Bursa and Cumalıkızık: the Birth of the Ottoman Empire
N40 11 5.03 E29 3 44.41
Date of Inscription: 2014
Property : 27 ha
Buffer zone: 249 ha – Ref: 1452
Bursa and Cumalıkızık: the Birth of the Ottoman Empire
This property is a serial nomination of eight component sites in the City of Bursa and the nearby village of Cumalıkızık, in the southern Marmara region. The site illustrates the creation of an urban and rural system establishing the Ottoman Empire in the early 14th century. The property embodies the key functions of the social and economic organization of the new capital which evolved around a civic centre. These include commercial districts of khans, kulliyes (religious institutions) integrating mosques, religious schools, public baths and a kitchen for the poor, as well as the tomb of Orhan Ghazi, founder of the Ottoman dynasty. One component outside the historic centre of Bursa is the village of Cumalıkızık, the only rural village of this system to show the provision of hinterland support for the capital.

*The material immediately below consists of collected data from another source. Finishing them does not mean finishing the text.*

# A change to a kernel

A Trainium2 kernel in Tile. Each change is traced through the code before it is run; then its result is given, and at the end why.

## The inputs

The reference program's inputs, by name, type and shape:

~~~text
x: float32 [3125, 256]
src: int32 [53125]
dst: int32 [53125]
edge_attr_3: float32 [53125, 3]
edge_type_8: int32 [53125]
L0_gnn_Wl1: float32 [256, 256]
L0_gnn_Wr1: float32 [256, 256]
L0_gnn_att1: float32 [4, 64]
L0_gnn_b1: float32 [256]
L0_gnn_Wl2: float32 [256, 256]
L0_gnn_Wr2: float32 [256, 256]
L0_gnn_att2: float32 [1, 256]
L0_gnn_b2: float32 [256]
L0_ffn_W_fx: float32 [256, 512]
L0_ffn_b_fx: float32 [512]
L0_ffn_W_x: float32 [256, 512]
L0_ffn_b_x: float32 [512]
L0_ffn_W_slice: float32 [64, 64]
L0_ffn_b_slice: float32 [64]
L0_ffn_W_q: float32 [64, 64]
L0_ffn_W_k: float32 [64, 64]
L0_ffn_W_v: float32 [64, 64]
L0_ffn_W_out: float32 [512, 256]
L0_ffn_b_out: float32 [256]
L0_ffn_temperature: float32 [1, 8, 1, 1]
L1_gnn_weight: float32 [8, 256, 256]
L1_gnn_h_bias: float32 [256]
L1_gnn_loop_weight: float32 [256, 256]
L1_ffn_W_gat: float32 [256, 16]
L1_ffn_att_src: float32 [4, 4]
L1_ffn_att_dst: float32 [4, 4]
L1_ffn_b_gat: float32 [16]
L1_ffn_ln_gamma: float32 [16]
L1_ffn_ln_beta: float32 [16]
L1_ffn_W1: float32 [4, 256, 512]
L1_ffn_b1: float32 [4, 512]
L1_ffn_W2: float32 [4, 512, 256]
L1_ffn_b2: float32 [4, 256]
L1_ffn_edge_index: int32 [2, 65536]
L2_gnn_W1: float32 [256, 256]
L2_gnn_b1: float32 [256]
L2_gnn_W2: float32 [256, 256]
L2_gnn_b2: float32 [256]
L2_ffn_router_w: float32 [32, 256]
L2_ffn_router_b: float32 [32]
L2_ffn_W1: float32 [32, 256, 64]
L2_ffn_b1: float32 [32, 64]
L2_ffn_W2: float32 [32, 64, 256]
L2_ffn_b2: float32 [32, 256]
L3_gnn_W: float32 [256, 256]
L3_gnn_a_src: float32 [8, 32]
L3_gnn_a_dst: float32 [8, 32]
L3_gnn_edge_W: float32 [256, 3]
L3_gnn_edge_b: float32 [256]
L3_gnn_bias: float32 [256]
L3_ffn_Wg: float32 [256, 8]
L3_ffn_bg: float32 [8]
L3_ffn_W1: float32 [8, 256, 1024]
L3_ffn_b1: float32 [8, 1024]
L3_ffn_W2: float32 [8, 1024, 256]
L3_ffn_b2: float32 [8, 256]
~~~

Outstanding Universal Value
Located on the slopes of Uludağ Mountain in the north-western part of Turkey, Bursa and Cumalıkızık represent the creation of an urban and rural system establishing the first capital city of the Ottoman Empire and the Sultan’s seat in the early 14th century. In the empire’s establishment process, Bursa became the first city, which was shaped by kulliyes, in the context of waqf (public endowments) system determining the expansion of the city and its architectural and stylistic traditions.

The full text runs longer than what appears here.